So release for release sake. Push it to production to make the release quota but hide it because it's incomplete and doesn't work. What's the point of that theater?

Reduce the scope of each deployment which results in deployments being predictable and safe.

This is why cycle time is a much more useful metric. The book "Accelerate" shows what a mature conversation around software metrics should look like.

EDIT: To be fair, my point may not directly address yours. "Value" is still a tough thing to determine.

Exactly. ^

Personally, I like to try to track how many times functions have been called (if possible), where bottlenecks are and if they make sense (is there some trade-off that necessitated them), and overall module usage.

That gives a more generally clear picture of performance.

There's a reason the execs thinks in terms of revenue, cost, and profit. Why would you want your engineers, designers, or anyone abstracted away from that? From my experience, every time you try to do that you end up with the business and the workforce misaligned.

It's not always easy to quantify value, and sometimes the return on an investment is slow and that can be unattractive. However, that doesn't mean we should try and hide away from figuring out the true value of work in business terms.

In my opinion, we should judge the impact and effectiveness on the base line metrics as the rest of the org. In a for profit company that's measures such as increasing customer spend, increasing conversion rates, reducing churn, reducing operational costs. All of those measures can be directly tied to revenue, costs, and profit. It's the language the business speaks, why would you want to speak a different language to the rest of the business? More than that, why would you want to start measuring performance in a different way to the rest of the business?

Because, although it oughtn't, the culture that way of thinking produces some of the worst code because it's more difficult to quantify the direct value of a lot of the work that goes into good software engineering.

Security ends up just being a cost, nobody bothers to actually quantify the risk because nobody really knows. This leads down the path of "the only security that's quantifiable are my legal requirements."

You can't know the productivity gains/losses from a refactor until long after you've done it.

You can't know how productive different ecosystems are until long after your team adopted them. Your only measuring stick is how excited your devs are to use it.

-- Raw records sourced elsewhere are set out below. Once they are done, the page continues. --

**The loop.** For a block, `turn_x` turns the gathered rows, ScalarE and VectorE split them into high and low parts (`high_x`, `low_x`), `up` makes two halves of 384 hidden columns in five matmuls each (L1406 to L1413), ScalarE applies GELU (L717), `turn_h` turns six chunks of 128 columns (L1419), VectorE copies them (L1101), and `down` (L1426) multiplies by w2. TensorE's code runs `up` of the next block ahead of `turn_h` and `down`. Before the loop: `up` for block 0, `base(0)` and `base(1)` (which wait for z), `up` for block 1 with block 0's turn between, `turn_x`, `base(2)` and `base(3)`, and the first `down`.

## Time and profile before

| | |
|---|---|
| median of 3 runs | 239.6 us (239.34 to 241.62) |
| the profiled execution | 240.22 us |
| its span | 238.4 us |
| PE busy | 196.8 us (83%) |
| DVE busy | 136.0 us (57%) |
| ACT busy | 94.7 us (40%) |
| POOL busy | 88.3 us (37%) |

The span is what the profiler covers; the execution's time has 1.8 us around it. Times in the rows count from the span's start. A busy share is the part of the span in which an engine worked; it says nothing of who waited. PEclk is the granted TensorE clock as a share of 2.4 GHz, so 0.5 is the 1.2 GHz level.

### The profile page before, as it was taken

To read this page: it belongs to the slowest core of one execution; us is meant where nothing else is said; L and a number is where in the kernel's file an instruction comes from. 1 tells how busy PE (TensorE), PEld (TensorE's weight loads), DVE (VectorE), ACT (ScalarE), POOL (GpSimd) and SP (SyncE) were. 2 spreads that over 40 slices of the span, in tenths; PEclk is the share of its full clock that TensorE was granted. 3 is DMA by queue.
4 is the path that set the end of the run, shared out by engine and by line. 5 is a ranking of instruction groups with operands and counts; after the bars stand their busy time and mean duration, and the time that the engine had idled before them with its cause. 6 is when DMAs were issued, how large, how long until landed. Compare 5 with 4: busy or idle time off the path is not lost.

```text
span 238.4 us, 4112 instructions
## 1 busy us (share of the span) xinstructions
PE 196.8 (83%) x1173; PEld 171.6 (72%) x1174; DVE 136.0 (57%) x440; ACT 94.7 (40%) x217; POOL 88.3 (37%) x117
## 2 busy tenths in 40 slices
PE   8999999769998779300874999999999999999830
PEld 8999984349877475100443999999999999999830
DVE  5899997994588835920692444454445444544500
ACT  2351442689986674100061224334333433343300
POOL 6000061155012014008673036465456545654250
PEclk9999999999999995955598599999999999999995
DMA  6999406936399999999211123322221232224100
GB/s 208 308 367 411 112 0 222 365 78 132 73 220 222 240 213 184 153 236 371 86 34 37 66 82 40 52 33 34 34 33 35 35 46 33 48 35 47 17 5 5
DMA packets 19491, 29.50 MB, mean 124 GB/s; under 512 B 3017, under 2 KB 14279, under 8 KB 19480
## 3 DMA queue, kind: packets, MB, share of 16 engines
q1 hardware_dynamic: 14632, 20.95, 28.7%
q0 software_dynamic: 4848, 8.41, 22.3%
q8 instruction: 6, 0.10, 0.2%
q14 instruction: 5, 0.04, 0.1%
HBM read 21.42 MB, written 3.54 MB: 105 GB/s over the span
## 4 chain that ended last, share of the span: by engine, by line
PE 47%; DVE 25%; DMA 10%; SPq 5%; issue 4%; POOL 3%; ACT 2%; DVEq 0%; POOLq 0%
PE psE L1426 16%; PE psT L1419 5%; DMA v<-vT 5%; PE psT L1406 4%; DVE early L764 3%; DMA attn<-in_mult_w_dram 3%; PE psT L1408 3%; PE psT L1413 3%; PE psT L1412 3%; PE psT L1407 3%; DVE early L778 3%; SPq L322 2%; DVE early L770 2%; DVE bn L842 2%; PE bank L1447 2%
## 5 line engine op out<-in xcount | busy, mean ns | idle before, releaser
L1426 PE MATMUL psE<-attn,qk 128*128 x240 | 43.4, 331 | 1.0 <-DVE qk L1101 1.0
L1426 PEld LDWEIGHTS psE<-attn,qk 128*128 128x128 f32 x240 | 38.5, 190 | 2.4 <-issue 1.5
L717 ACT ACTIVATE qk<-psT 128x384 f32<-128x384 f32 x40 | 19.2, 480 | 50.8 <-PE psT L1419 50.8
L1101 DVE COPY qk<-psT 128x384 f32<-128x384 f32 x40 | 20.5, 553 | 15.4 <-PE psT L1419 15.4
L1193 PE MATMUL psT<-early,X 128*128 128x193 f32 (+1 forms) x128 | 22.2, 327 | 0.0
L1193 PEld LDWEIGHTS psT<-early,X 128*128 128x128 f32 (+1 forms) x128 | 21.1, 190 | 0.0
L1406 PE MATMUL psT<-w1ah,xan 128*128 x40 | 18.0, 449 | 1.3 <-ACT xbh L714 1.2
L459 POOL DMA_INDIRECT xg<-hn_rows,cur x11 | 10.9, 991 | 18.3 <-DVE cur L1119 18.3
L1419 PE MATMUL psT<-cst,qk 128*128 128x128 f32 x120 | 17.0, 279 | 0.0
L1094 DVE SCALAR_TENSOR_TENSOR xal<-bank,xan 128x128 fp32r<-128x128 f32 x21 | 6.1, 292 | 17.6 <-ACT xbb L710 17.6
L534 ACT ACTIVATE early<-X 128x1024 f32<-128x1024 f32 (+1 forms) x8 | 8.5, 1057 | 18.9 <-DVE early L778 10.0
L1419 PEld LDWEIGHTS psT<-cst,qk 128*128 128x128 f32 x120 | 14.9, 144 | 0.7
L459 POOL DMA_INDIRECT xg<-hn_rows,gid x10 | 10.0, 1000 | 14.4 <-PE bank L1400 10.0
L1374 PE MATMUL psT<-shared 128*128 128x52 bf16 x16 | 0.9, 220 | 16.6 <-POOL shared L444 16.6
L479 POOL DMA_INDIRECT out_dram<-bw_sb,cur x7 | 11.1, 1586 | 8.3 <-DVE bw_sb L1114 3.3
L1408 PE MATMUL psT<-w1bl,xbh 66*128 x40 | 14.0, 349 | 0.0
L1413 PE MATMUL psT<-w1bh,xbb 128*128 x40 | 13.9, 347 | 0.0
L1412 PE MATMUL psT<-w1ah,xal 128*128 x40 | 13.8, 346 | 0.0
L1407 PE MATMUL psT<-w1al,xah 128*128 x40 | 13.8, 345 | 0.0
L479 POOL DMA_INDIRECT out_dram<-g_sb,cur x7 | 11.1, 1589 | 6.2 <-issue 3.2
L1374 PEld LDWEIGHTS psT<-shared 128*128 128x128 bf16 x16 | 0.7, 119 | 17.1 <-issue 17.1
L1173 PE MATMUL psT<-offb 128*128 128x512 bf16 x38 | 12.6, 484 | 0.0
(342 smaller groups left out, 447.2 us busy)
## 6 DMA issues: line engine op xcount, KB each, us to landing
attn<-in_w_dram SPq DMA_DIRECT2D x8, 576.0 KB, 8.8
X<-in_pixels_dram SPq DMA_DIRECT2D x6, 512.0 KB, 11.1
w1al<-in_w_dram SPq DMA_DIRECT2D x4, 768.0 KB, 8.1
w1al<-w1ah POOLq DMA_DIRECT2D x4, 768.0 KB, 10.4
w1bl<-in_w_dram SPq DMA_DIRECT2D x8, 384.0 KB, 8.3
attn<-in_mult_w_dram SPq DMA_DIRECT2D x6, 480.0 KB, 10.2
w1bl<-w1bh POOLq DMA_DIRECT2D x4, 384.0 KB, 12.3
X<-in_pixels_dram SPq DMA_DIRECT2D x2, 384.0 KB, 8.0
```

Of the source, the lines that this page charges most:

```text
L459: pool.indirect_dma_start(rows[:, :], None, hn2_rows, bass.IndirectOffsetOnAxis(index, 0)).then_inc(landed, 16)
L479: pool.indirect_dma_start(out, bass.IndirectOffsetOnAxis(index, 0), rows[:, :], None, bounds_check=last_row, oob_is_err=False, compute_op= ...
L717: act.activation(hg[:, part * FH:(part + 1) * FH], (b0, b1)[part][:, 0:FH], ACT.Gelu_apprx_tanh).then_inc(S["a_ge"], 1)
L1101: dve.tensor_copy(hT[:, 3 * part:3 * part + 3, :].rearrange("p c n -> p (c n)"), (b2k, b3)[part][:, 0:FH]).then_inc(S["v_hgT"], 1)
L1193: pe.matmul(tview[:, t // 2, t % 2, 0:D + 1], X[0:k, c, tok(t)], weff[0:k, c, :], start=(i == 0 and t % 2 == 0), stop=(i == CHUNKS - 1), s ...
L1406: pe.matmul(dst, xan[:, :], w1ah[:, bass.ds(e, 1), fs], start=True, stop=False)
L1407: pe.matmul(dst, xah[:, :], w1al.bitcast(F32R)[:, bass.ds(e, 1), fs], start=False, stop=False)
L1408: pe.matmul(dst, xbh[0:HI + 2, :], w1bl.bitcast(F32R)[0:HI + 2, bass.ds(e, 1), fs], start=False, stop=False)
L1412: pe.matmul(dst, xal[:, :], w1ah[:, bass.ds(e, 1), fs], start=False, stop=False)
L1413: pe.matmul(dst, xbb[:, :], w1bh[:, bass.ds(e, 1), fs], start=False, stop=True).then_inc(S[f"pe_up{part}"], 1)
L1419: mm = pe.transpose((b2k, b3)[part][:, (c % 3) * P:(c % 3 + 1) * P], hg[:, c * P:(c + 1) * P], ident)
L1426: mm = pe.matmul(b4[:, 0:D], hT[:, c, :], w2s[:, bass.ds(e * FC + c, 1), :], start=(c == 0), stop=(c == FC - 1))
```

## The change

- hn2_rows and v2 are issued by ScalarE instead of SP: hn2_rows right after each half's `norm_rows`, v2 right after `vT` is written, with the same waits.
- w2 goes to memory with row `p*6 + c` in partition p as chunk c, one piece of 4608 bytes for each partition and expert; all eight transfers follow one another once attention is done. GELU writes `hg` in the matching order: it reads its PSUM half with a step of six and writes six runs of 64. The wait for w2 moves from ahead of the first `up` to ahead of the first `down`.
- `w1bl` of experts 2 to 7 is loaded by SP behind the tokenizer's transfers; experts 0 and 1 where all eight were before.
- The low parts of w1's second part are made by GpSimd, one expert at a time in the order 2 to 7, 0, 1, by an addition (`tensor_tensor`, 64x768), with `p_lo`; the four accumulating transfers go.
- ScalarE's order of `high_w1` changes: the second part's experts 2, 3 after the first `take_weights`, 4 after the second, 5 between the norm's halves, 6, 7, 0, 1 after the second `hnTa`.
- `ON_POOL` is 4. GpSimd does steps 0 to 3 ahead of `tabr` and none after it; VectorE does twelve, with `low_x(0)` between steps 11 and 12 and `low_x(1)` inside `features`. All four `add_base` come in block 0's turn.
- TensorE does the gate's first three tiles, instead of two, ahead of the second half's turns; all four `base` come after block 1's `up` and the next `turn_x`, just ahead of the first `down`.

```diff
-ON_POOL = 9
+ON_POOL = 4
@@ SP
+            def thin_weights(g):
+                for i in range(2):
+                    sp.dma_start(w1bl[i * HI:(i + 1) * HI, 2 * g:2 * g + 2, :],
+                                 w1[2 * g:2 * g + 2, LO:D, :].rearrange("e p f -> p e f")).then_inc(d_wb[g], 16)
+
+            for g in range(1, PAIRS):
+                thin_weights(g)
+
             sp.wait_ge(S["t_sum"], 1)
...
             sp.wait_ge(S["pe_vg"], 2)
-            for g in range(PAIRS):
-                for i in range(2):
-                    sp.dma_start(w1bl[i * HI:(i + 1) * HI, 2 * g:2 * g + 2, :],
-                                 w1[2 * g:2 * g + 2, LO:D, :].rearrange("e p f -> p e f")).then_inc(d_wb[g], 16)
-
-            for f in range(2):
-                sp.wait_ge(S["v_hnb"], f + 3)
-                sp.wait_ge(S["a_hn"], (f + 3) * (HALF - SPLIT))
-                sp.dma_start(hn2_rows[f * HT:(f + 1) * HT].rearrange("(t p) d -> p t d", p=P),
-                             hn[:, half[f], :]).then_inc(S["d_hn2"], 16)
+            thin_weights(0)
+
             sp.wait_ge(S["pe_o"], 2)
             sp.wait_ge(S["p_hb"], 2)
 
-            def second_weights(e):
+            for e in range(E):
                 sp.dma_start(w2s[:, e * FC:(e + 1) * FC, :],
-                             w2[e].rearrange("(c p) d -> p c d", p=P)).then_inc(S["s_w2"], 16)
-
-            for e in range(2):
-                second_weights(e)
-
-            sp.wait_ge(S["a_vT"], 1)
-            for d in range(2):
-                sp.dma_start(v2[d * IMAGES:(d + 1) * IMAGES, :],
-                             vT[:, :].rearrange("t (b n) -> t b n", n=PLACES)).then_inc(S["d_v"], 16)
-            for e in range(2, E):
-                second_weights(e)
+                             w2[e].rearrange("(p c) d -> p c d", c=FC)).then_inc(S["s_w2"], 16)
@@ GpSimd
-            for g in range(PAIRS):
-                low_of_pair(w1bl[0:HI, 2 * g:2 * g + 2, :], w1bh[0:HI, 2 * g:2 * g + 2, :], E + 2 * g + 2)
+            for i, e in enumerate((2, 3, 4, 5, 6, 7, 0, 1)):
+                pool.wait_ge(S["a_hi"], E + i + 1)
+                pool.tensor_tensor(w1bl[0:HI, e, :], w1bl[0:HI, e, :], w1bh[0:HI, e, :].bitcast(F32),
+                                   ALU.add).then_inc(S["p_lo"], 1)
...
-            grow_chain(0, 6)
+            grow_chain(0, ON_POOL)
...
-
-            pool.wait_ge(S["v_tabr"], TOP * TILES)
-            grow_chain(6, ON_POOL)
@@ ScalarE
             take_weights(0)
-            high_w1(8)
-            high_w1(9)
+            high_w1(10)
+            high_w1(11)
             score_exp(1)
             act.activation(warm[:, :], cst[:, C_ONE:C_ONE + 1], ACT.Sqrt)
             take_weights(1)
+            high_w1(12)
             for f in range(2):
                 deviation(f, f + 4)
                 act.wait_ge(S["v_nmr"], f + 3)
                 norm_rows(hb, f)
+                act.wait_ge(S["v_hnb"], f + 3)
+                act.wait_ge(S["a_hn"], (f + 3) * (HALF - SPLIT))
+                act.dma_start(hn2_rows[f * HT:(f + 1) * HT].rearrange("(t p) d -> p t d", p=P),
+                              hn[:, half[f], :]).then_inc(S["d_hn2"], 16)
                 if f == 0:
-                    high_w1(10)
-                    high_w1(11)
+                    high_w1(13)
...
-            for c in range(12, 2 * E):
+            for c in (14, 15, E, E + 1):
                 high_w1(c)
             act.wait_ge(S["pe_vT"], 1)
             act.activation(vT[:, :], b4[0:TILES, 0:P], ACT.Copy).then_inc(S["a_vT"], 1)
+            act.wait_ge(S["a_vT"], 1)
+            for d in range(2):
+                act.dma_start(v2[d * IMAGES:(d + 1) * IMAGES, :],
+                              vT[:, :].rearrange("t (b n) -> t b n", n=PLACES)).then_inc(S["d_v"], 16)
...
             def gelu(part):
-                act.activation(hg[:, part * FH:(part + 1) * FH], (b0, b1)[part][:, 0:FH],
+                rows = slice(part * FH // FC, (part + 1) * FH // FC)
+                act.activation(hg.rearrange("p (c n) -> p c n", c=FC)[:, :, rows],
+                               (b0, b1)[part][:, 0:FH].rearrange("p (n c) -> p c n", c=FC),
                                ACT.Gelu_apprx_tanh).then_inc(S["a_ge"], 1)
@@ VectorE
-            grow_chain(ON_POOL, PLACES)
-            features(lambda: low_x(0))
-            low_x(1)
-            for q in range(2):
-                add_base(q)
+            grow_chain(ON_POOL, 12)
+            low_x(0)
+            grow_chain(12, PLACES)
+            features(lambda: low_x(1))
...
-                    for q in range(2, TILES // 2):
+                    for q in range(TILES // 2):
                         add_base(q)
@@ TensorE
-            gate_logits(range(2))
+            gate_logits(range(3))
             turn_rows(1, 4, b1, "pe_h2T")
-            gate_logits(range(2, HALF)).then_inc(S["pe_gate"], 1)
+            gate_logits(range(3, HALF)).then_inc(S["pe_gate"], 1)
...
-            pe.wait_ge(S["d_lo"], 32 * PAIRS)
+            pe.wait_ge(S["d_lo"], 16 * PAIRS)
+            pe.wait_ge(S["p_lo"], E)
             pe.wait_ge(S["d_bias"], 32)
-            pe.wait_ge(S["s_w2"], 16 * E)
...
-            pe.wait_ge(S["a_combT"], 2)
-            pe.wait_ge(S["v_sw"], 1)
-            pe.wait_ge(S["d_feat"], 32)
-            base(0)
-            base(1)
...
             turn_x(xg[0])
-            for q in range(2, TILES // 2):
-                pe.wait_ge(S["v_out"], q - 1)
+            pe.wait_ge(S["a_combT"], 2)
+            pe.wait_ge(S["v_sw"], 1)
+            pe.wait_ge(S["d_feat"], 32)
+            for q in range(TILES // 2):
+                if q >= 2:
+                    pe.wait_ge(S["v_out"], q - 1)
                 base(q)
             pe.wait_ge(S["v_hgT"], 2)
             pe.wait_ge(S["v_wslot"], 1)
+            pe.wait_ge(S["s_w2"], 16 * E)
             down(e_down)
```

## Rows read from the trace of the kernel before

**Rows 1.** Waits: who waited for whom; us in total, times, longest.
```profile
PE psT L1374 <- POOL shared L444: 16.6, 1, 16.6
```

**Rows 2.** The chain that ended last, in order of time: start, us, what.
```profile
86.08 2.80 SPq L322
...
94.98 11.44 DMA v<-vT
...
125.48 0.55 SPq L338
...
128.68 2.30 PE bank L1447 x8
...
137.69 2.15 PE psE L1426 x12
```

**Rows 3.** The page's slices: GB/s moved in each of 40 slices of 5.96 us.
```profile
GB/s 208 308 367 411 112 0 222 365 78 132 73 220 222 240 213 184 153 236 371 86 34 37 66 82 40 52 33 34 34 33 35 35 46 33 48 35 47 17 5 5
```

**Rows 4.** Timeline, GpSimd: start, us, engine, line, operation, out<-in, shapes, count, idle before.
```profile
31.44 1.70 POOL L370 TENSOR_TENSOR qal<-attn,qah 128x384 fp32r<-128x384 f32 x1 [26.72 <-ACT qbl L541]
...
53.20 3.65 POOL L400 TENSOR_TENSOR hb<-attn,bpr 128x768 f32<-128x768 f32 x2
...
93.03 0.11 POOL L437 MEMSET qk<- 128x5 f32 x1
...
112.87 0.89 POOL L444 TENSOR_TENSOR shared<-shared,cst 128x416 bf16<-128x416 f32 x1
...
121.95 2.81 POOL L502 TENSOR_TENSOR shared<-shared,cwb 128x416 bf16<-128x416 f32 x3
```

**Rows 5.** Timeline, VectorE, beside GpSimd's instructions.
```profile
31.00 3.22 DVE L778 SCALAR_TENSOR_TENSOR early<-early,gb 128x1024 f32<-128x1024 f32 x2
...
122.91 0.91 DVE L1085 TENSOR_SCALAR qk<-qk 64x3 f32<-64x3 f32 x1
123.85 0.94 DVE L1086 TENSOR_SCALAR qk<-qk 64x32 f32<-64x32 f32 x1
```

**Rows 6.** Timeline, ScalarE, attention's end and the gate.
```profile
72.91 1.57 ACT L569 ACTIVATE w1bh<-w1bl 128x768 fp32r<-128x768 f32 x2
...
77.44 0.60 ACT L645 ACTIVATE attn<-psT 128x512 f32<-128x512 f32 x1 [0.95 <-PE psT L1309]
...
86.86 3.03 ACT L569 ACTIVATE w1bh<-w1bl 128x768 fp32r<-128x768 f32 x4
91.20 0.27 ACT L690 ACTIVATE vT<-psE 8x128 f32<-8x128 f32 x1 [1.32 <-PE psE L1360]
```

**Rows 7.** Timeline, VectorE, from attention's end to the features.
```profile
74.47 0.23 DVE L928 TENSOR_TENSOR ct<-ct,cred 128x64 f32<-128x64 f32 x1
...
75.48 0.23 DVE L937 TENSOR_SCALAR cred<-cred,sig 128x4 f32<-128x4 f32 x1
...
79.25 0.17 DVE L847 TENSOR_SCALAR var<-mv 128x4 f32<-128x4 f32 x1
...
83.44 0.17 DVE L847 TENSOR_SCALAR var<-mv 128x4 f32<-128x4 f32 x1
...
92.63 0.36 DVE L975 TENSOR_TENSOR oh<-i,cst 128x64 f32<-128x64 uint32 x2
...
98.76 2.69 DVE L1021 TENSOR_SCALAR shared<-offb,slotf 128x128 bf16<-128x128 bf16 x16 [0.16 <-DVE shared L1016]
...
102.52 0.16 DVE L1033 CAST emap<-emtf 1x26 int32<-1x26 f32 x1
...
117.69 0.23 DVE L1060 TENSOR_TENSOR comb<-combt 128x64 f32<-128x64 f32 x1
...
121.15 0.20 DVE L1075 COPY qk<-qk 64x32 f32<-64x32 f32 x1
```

What's productive for one team might not be for another.

Nobody quantifies acquiring tech debt so it piles up while people "deliver" and the productivity losses come so gradually from it that teams don't even realize they've slowed down because their velocity says constant it's just that cards gradually get more difficult.

Performance becomes a cost because there's a huge grey area (Jira) between "so slow I consider it down" and "general annoyance that slowly nudges me away from the product." Unless you're planet scale or whatever your sample size isn't big enough to notice these things.

This way of thinking creates feature factories.

I agree 100% that we can do better than being totally disconnected from the business but this ends up being so much worse.

I do not disagree that it's really tough to quantify a lot of those things and most of them will be estimates and may be wrong, in particular over longer periods of time. But in the context of the article (a larger business with profit generating goals) I don't think you can walk up to management and say "lets switch technology, we're excited about this new thing" and expect to be taken seriously.

It's not dissimilar for security and code quality, they are just part of doing the job properly. They're also part of continually identifiying future business risk. If you find a vulnerability you can absolutely identify the risk of leaving it there, just like you can identify the level of risk of not thinking about it up front with a feature.

We absolutely can provide estimates to backup why we should tackle some tech debt, it may not be incredibly accurate but if you're unable to estimate any gain from tackling it, is it really a problem? When you see a security issue you've got legal risk and brand reputation risk. Both of those are very tangible, while they're not easy to estimate and there's a lot of room for error I don't know many businesses that would rather take the risk of EU data breach fines vs paying an engineer to spend a few days fixing it.

That doesn't lead to feature factories, it leads to informed decisions. Sometimes the business is going to choose to take on the risk of slower development in an area if they think they're unlikely to revisit it vs doing a refactor. Sometimes they may also take on a risk of security issues if they feel it's outside of their threat model. It's up to us as product/engineering teams to give a clear picture and side our professional advice in a way they can understand. In many cases we may need to push to do a refactor or learn a new technology, but we can't expect to persuade someone while we're speaking a different language to them. Saying that they're only interested in business value and that makes them a "feature factory" doesn't make sense in that regard.

Perhaps the business and leadership really enjoy the taste of risk, and if that's the case then trying to qualify value in some other language still won't help. There we have a larger problem with the practices of the leadership and company as a whole.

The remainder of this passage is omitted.